We can express it with matrix multiplication form. To do this, the dataset is merged with one numpy array.

data = np.array([
    [73., 80., 75., 152.],
    [93., 88., 93., 185.],
    [89., 91., 90., 180.],
    [96., 98., 100., 196.],
    [73., 66., 70., 142. ]
], dtype=np.float32)

X = data[:, :-1]
y = data[:, [-1]]

W = tf.Variable(tf.random.normal(shape=[X.shape[1], 1]))
b = tf.Variable(tf.random.normal(shape=[1]))
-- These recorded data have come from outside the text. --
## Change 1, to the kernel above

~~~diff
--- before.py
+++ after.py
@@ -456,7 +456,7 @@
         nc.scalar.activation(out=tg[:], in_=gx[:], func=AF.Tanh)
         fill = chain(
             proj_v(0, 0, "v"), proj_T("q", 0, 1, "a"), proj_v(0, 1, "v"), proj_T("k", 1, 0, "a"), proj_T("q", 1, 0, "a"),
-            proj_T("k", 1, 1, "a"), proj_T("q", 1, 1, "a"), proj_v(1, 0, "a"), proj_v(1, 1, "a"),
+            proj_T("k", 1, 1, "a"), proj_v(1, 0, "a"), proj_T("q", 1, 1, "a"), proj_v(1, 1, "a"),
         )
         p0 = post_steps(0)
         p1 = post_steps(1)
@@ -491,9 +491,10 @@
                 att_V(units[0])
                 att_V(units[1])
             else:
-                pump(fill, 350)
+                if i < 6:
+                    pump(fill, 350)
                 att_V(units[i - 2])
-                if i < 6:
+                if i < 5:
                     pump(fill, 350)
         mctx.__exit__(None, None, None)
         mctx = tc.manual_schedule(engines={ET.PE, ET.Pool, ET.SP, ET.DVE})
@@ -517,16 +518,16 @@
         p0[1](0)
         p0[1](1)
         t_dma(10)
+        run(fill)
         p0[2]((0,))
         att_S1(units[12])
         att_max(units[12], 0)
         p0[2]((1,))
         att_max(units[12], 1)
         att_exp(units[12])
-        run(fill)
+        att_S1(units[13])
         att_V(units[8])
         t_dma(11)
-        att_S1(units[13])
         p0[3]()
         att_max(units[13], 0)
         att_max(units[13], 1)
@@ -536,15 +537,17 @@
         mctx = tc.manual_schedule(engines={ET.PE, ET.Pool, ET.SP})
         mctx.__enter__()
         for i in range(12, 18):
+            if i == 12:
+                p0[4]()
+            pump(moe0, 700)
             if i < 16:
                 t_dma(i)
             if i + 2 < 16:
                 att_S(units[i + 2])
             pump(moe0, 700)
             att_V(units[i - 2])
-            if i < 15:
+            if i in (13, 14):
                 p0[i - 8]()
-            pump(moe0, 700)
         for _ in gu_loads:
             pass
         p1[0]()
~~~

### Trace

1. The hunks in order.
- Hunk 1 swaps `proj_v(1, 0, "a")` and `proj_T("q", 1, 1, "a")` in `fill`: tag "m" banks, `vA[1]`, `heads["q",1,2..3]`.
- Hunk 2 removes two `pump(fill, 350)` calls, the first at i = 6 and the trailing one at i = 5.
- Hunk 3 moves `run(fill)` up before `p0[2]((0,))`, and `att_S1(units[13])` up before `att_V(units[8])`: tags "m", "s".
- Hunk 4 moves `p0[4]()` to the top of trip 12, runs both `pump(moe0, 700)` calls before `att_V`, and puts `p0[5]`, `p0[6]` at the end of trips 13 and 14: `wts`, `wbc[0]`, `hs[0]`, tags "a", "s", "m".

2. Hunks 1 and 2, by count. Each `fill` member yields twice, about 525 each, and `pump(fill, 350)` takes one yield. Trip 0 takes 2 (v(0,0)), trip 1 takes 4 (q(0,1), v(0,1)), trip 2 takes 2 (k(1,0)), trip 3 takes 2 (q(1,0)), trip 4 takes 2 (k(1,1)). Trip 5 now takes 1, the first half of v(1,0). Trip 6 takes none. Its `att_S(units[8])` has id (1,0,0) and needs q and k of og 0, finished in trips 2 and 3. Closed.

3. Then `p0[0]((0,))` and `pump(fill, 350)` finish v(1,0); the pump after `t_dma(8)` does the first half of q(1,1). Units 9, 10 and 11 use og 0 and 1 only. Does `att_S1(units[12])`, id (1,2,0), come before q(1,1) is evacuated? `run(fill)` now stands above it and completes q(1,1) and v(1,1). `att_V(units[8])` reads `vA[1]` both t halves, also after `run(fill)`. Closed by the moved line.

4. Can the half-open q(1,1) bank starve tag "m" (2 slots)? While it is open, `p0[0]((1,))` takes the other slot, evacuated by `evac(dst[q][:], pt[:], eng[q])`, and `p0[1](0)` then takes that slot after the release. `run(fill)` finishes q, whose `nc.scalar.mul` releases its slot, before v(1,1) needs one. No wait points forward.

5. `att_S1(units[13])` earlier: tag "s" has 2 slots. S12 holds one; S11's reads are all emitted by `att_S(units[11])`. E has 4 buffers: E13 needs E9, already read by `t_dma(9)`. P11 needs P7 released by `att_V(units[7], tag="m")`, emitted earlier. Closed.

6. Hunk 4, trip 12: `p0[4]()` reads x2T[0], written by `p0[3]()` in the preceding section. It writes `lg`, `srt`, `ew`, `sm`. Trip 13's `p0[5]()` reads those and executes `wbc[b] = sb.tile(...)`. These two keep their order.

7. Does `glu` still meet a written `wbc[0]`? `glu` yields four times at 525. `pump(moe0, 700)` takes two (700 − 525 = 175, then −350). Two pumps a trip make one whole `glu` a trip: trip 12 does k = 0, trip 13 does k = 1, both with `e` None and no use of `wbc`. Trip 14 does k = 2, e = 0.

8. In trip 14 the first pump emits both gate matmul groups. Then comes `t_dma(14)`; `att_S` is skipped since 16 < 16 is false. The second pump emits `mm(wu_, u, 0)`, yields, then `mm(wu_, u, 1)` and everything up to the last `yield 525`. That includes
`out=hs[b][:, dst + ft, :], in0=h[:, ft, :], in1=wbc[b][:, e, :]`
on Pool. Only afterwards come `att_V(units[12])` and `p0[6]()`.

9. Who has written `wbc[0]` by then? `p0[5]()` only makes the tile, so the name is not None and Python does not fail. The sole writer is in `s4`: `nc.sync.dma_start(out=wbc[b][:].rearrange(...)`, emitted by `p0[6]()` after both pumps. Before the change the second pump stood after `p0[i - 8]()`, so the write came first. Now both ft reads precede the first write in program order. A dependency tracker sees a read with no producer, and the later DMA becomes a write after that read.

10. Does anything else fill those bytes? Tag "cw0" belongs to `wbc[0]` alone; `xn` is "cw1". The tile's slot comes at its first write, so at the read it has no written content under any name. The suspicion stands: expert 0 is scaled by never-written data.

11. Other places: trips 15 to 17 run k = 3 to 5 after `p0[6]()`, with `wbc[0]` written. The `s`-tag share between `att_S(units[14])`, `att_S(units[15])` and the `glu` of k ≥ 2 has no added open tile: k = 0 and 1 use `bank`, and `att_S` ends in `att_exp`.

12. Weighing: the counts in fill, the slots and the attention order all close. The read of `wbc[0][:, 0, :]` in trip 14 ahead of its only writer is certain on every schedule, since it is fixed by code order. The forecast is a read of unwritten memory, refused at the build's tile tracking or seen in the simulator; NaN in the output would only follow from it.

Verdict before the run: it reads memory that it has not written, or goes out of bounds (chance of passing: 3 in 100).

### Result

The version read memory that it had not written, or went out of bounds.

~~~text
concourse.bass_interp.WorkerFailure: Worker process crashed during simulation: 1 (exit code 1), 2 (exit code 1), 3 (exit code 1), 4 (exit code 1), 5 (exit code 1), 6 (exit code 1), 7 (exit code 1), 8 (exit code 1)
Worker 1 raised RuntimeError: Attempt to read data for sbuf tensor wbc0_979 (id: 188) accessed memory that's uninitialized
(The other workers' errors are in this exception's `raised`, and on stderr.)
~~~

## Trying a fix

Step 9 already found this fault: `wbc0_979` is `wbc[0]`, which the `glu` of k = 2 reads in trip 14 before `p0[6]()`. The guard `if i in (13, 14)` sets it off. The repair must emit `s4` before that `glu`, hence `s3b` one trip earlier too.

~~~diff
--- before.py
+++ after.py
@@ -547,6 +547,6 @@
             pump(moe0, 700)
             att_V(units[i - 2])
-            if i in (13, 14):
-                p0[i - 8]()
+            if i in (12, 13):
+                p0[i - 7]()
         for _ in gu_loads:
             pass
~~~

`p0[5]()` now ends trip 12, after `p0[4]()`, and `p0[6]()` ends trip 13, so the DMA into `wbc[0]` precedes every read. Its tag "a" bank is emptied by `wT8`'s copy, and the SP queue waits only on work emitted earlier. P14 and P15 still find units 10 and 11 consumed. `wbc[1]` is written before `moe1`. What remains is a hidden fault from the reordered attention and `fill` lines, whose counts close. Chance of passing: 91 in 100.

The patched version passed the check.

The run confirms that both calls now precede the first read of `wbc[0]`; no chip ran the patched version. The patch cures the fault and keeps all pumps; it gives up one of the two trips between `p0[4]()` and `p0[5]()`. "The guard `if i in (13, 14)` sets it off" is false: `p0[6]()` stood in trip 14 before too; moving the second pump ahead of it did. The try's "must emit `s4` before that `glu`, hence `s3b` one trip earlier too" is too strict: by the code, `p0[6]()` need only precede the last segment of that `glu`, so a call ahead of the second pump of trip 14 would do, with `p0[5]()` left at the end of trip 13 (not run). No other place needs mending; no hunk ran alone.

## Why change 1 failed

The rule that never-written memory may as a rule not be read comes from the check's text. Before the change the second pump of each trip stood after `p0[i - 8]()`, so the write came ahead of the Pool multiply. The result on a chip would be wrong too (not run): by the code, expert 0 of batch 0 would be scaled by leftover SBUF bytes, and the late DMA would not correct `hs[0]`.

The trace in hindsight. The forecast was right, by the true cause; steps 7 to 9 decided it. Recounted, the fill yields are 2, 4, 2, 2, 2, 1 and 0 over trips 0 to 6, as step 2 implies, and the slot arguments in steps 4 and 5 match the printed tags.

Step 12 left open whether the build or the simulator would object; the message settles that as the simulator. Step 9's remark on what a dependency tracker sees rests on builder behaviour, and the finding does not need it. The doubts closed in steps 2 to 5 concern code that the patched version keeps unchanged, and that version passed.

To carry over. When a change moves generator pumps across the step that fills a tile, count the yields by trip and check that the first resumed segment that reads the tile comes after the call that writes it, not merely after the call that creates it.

# Replace hypothesis with predict function
def predict(X):
    return tf.matmul(X, W) + b

Note: it may be confused to make y from slicing with [1]. Because it must maintain the matrix form, we generate the y like that.
data[:, -1].shape
(5,)
data[:, [-1]].shape
(5, 1)

Same learning process with gradient descent is applied,

learning_rate = 0.00001

for e in range(2000):
    # Record the gradient history of the cost function
    with tf.GradientTape() as tape:
        cost = tf.reduce_mean(tf.square(predict(X) - y))
    
    # Calculate the gradient of each weight
    W_grad, b_grad = tape.gradient(cost, [W, b])
    
    # update the weight
    W.assign_sub(learning_rate * W_grad)
    b.assign_sub(learning_rate * b_grad)
    
    if e % 100 == 0:
        print("epoch: {:5} | cost: {:12.4f}".format(e, cost.numpy()))
epoch:     0 | cost:  103242.9219
epoch:   100 | cost:       1.8692
epoch:   200 | cost:       1.8591
epoch:   300 | cost:       1.8491
epoch:   400 | cost:       1.8392
epoch:   500 | cost:       1.8294
epoch:   600 | cost:       1.8198
epoch:   700 | cost:       1.8103
epoch:   800 | cost:       1.8009
epoch:   900 | cost:       1.7917
epoch:  1000 | cost:       1.7825
epoch:  1100 | cost:       1.7735
epoch:  1200 | cost:       1.7645
epoch:  1300 | cost:       1.7557
epoch:  1400 | cost:       1.7469
epoch:  1500 | cost:       1.7382
epoch:  1600 | cost:       1.7296
epoch:  1700 | cost:       1.7211
epoch:  1800 | cost:       1.7127
epoch:  1900 | cost:       1.7044

As you can see from the result, cost is decreased significantly while 100 epoch are passed. And you can also notice the advantage from matrix multiplication that we don't need to define weight vector manually. ($w_1, w_2, w_3 \to W$)

Summary

In this post, we expand the linear regression from single variable to multi variables. And using matrix multiplication notation, it helps to operate gradient descent effectively.